コトバノウタカタ

よしなしごとをつらつらとつづるばしょ。

捕鯨禁止への憤り

数年前から捕鯨問題が気になっていてる。一番最初は「鯨の数が減ってきたんだから捕鯨禁止も仕方ないなぁ」なんて漠然と思っていたが、捕鯨しても大丈夫なくらい鯨資源は回復してきているというのを聞いて「だったら獲らせろよ」と思うようになり、捕鯨禁止を定めたIWCの会議を見たことによって「捕鯨禁止になってるのは西欧の横暴じゃねーか!」と憤るようになった。

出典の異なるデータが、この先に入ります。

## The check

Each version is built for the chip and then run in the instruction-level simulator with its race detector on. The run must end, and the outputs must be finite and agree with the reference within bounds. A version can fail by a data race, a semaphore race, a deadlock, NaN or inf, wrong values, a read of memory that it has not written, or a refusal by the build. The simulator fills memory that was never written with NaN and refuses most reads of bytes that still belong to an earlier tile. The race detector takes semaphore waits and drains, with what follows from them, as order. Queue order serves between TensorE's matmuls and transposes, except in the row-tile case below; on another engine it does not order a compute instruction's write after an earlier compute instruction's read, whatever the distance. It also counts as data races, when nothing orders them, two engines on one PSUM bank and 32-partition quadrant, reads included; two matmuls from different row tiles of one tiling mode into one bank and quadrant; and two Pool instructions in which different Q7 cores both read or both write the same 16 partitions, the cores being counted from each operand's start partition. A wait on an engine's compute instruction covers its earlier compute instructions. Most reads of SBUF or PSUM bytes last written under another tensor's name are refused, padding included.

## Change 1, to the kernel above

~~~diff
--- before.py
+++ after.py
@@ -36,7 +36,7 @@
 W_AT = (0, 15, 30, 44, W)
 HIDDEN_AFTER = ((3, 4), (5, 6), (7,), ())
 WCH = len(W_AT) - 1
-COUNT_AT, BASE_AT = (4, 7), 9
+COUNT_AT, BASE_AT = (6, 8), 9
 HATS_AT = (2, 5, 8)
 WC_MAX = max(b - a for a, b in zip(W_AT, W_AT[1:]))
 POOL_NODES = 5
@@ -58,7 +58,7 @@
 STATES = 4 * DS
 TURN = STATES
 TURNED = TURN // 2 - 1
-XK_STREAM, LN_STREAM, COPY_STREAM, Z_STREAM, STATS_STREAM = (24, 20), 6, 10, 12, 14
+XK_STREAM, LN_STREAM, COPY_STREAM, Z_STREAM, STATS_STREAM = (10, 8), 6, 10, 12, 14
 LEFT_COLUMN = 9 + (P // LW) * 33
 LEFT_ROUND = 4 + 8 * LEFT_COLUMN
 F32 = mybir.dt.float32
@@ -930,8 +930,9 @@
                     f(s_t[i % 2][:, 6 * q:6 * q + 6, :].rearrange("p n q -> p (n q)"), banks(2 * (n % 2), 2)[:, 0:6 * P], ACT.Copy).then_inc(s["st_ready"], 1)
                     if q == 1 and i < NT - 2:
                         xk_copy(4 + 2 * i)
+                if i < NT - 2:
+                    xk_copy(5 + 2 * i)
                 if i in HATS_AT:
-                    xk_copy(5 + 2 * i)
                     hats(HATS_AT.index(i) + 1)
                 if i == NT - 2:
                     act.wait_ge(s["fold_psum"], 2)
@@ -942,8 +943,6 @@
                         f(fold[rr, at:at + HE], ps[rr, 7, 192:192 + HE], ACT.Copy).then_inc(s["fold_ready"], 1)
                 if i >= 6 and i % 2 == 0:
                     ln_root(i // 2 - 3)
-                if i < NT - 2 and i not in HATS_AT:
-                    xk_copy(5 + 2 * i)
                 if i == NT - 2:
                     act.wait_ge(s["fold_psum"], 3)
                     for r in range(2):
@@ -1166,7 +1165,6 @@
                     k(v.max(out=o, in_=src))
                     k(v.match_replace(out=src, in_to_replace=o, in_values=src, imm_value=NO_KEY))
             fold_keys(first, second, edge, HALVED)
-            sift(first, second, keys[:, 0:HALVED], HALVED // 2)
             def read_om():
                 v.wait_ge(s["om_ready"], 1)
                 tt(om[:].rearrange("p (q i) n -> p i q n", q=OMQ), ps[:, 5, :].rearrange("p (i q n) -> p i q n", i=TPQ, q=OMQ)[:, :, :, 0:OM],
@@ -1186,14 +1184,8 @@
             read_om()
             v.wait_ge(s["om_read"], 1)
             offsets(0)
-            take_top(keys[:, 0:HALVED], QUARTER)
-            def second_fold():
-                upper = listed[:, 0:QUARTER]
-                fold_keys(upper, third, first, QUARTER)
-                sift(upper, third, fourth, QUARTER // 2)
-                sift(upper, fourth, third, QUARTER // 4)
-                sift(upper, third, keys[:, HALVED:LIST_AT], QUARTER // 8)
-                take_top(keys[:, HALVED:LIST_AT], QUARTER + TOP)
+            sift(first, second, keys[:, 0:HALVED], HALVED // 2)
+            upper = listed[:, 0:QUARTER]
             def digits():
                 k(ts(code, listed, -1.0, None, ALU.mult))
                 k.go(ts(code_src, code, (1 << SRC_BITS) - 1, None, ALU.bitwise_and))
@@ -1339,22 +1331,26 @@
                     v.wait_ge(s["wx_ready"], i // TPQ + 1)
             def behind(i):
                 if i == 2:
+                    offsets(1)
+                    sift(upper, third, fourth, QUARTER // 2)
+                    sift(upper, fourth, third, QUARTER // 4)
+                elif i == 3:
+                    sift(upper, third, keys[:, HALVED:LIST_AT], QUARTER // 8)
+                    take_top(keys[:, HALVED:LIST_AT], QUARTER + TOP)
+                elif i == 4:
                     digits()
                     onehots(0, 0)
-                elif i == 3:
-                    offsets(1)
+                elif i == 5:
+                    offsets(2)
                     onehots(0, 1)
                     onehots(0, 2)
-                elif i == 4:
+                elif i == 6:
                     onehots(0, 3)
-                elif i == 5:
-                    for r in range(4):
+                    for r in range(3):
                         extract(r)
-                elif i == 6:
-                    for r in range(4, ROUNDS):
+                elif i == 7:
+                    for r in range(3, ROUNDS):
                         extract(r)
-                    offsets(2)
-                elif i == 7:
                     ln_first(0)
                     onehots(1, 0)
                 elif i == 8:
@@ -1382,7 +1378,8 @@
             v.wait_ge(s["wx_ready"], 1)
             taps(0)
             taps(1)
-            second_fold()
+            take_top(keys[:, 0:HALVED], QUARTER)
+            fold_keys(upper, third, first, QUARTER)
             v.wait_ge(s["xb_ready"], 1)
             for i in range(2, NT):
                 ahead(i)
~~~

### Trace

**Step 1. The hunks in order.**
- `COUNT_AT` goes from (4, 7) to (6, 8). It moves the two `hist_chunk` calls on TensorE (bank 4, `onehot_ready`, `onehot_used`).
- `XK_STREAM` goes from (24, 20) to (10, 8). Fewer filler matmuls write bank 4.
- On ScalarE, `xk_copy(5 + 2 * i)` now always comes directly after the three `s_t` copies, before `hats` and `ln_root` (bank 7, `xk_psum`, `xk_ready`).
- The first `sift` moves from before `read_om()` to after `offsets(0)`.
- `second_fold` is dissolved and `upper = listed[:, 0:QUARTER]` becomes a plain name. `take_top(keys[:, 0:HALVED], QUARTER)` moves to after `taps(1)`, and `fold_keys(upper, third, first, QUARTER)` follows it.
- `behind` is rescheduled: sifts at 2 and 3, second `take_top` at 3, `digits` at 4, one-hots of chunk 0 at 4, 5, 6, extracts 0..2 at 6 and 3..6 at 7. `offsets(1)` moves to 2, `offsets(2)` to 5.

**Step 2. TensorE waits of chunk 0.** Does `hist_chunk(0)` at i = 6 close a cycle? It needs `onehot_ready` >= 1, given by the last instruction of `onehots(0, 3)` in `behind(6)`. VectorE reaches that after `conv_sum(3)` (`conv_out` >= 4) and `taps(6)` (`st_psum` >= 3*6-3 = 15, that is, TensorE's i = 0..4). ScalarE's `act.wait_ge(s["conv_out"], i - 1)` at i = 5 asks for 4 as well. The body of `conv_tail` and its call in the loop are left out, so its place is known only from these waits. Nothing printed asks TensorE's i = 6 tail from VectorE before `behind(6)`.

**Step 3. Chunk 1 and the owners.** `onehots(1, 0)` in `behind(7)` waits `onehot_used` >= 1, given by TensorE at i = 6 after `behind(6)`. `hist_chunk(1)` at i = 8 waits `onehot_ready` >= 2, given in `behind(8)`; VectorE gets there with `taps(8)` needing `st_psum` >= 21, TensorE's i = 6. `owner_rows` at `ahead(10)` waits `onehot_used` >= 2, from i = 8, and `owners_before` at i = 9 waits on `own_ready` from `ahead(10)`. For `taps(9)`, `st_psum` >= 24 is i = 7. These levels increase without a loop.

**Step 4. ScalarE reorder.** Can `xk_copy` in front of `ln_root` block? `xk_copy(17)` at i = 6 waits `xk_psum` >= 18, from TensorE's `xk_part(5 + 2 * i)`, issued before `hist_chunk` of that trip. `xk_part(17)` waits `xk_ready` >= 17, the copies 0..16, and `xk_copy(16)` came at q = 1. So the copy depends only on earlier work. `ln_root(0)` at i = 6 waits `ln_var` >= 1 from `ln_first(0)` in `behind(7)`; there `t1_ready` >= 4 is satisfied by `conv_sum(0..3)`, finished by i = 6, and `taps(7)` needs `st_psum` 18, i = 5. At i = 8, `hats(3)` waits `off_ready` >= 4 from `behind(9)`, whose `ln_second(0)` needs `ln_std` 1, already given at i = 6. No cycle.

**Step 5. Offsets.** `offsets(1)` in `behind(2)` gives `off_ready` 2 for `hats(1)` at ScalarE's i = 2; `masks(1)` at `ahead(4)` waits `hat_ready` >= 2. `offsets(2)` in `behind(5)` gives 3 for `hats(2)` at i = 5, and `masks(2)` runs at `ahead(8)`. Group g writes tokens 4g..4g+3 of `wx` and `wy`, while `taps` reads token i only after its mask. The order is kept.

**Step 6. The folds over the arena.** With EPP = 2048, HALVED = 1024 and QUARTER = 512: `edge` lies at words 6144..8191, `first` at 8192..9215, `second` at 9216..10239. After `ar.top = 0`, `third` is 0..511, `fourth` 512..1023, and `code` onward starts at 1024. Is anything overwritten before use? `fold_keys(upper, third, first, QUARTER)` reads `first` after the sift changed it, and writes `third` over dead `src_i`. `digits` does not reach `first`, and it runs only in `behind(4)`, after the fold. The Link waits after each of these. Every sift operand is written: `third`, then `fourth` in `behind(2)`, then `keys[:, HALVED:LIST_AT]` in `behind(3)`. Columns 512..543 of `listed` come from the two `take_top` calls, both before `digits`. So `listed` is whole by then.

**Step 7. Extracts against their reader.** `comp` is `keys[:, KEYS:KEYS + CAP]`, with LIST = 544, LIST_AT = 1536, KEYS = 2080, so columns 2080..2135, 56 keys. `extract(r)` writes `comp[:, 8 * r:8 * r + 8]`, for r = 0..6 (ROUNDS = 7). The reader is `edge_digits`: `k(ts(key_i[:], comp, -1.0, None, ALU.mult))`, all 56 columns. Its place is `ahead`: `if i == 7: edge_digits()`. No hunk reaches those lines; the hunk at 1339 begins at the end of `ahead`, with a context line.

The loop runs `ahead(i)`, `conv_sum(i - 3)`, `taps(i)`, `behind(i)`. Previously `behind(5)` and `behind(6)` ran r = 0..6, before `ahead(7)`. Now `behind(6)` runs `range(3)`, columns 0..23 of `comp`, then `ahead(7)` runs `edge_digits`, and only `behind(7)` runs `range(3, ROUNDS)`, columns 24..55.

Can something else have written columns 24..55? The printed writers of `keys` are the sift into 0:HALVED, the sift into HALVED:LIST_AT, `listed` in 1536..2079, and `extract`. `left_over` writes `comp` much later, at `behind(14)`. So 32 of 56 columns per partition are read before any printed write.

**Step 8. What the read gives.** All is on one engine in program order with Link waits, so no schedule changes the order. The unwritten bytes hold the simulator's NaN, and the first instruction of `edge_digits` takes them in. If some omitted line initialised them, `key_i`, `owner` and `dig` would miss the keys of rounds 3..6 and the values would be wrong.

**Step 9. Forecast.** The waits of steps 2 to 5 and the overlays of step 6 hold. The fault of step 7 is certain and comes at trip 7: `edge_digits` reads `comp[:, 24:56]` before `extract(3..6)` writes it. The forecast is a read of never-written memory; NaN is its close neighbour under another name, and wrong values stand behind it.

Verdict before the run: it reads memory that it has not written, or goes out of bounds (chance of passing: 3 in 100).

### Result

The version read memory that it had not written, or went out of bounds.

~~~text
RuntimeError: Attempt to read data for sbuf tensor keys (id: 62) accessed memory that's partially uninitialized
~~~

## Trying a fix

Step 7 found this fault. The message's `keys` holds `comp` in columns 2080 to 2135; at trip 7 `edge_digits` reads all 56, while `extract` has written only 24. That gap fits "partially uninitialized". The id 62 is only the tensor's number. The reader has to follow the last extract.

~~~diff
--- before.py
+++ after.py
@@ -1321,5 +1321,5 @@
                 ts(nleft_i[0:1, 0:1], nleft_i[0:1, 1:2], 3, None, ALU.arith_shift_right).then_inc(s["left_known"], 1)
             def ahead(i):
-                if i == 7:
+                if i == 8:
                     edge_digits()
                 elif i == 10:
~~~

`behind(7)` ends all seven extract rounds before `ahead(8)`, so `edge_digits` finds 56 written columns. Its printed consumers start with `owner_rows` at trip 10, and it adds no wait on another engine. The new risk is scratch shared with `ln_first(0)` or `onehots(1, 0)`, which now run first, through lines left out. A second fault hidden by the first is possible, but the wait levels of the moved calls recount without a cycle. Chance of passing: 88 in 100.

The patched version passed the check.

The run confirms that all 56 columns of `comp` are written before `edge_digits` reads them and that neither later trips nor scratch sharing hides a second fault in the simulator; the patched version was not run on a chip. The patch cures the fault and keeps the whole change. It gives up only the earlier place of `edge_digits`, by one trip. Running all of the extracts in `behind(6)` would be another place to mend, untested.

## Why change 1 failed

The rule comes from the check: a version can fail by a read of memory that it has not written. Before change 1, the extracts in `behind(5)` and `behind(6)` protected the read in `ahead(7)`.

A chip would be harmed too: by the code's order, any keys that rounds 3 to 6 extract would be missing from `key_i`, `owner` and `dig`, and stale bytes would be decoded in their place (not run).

そもそも今のIWCは激しく異常だ。数多くの捕鯨に関係ない国の参加。海さえない国もいる。IWCに、海のないスイスや捕鯨なんて全く関係のない小国モナコが入ってるのはあまりに異常だ。そして科学的根拠を無視した捕鯨禁止の決議。本来中立であるべき議長は明らかに「反捕鯨派」で、恣意的に会議を歪ませている。けっきょく反捕鯨の提案が「議長の横暴」と「数の暴力」によってまかり通ってしまう。日本をはじめとする「捕鯨再開派」の科学的根拠に基づく発言や、それを擁護する冷静かつ客観的意見はすべて反捕鯨国の感情論に押し流されてしまい、会議の体をなしていない。まさに衆愚政治の典型が繰り広げられている。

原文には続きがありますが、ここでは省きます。